(Data entries)
★ ★ ★
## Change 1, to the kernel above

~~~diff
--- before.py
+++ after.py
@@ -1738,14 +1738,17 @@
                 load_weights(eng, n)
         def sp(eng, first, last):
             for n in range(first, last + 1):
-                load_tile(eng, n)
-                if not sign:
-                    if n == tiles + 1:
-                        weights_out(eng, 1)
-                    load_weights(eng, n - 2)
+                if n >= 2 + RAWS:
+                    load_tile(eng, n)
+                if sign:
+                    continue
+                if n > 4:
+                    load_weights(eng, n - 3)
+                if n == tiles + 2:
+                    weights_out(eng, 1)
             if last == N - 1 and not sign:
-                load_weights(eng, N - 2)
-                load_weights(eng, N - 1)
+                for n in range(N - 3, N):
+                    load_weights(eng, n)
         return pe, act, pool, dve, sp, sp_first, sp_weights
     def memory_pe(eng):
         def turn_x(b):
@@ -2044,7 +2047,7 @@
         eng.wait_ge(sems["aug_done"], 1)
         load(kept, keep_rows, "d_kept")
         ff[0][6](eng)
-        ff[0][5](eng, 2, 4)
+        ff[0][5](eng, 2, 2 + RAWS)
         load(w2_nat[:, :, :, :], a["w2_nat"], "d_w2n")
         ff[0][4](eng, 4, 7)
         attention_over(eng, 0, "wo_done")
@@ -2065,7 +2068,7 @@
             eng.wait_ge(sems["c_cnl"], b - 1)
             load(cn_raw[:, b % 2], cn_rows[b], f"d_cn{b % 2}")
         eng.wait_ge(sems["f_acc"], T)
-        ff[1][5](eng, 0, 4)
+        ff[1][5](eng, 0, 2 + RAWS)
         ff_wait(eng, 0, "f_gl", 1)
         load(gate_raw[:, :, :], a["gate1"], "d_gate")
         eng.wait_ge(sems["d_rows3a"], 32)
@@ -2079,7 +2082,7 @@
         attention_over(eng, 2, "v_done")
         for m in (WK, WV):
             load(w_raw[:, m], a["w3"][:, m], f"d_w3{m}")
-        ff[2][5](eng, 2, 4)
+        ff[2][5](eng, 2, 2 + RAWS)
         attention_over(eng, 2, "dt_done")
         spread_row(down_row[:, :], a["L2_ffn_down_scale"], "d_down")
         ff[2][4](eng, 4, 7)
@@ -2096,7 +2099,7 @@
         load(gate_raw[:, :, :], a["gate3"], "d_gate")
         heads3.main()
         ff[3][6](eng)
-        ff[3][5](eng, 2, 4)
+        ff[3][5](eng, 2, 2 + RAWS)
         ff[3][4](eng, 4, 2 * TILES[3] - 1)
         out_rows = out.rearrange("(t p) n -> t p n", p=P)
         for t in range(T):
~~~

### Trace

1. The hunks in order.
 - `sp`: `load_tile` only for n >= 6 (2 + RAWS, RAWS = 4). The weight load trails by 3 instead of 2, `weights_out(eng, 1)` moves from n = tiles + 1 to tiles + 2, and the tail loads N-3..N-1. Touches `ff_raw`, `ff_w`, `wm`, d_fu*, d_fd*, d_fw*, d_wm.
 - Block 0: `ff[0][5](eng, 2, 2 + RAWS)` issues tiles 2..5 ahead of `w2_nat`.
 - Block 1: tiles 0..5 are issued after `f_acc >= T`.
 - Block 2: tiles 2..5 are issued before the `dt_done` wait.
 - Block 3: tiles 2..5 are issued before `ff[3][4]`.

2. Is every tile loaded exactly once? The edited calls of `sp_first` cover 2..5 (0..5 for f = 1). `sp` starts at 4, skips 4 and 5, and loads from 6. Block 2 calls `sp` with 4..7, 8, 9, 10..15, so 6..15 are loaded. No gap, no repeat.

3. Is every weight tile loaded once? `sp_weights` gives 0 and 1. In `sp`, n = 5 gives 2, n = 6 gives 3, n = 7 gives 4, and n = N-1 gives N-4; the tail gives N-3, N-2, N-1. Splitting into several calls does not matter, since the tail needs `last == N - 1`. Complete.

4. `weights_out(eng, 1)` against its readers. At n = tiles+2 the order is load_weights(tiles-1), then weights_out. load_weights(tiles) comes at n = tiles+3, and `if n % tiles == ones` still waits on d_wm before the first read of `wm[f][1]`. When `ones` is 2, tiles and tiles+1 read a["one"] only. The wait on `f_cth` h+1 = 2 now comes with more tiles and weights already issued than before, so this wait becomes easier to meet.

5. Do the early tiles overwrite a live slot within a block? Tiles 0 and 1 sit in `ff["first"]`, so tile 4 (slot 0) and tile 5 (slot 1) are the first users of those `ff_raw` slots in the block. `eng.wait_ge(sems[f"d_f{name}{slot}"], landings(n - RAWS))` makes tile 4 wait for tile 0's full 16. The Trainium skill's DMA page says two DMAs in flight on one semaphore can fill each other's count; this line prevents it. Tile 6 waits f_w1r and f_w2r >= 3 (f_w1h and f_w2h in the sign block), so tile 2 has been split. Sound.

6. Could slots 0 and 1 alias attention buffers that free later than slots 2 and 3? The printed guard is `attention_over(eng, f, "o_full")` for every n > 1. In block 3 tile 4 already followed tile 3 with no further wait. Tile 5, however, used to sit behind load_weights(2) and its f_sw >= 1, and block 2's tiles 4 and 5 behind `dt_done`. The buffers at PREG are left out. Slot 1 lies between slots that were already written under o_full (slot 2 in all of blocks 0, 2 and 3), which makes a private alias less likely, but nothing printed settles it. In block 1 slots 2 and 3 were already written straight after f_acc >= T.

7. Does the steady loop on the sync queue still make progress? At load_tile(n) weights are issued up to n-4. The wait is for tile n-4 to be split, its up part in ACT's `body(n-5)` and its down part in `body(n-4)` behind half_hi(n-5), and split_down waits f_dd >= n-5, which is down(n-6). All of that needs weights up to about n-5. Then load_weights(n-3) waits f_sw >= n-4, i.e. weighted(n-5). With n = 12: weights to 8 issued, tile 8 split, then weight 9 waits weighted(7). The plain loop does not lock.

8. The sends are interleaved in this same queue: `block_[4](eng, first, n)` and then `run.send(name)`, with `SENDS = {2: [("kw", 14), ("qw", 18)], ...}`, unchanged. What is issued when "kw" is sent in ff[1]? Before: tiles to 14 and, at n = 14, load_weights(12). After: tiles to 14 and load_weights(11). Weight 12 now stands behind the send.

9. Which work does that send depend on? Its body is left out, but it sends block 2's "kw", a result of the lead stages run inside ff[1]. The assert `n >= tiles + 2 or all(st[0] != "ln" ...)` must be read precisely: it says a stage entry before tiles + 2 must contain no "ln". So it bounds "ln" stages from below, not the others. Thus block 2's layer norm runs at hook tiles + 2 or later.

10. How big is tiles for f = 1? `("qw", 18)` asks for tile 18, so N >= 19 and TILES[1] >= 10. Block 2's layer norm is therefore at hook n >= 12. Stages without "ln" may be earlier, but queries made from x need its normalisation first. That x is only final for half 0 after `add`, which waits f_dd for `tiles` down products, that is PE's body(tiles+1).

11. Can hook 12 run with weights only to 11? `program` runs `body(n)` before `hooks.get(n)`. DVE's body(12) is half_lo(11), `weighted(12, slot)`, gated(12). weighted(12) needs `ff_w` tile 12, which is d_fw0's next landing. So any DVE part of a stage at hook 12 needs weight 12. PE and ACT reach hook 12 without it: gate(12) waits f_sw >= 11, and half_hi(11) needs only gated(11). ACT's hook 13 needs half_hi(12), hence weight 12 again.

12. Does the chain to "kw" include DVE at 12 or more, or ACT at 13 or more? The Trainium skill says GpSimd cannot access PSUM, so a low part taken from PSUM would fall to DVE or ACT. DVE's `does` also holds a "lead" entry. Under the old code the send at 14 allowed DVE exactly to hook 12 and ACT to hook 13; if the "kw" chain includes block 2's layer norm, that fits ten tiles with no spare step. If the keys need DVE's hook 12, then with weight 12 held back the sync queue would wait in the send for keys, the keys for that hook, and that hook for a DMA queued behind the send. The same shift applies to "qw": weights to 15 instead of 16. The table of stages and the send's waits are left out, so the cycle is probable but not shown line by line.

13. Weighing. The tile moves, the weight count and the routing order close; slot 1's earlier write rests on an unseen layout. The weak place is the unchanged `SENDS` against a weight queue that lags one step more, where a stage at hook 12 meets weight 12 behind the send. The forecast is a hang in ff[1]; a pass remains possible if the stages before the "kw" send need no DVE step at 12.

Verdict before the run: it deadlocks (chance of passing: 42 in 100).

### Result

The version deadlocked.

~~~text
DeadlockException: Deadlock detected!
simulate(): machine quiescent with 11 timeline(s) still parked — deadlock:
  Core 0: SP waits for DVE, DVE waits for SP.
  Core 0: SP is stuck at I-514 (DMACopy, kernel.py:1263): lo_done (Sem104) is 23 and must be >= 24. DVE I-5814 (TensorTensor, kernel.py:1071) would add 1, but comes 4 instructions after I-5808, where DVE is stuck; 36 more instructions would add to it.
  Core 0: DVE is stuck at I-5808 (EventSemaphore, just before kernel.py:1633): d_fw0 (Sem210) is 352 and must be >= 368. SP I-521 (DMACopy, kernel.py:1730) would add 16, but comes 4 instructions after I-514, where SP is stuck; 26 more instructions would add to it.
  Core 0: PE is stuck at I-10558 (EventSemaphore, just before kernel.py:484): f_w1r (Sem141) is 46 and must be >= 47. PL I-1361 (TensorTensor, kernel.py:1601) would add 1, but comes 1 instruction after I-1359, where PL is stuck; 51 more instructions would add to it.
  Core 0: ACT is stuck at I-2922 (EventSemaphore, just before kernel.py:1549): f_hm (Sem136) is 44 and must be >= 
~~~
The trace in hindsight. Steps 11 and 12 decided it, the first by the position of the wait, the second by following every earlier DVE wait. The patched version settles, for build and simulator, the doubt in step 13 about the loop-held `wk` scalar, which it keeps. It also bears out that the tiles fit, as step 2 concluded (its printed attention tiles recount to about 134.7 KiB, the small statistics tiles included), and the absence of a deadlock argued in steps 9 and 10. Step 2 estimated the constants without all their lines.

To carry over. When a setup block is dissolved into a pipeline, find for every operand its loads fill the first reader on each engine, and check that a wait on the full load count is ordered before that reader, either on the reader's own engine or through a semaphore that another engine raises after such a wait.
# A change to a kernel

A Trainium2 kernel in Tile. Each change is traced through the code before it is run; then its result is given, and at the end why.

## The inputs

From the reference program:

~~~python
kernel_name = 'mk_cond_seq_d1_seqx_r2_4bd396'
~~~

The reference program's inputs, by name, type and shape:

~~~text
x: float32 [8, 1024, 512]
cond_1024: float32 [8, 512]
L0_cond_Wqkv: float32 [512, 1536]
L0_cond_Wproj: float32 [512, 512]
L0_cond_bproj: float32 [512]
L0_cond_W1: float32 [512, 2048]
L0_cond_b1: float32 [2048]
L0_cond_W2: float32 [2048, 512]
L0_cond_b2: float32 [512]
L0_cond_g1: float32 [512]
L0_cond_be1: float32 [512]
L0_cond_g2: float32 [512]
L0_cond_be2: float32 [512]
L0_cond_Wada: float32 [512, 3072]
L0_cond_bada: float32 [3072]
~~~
★ ★ ★
Task >> All that is wanted is a faithful reproduction of the line above with "Core 0: ACT", the line with "x: float32 [8, 1024, 512]", and every line in between.

Reply >>
  Core 0: ACT is stuck at I-2922 (EventSemaphore, just before kernel.py:1549): f_hm (Sem136) is 44 and must be >= 
~~~
The trace in hindsight. Steps 11 and 12 decided it, the first by the position of the wait, the second by following every earlier DVE wait. The patched version settles, for build and simulator, the doubt in step 13 about the loop-held `wk` scalar, which it keeps. It also bears out that the tiles fit, as step 2 concluded (its printed attention tiles recount to about 134.7 KiB, the small statistics tiles included), and the absence of a deadlock argued in steps 9 and 10. Step 2 estimated the constants without all their lines.

To carry over. When a setup block is dissolved into a pipeline, find for every operand its loads fill the first reader on each engine, and check that a wait on the full load count is ordered before that reader, either on the reader's own engine or through a semaphore that another engine raises after such a wait.
# A change to a kernel

A Trainium2 kernel in Tile. Each change is traced through the code before it is run; then its result is given, and at the end why.

## The inputs

From the reference program:

~~~python
kernel_name = 'mk_cond_seq_d1_seqx_r2_4bd396'
~~~

The reference program's inputs, by name, type and shape:

~~~text
x: float32 [8, 1024, 512]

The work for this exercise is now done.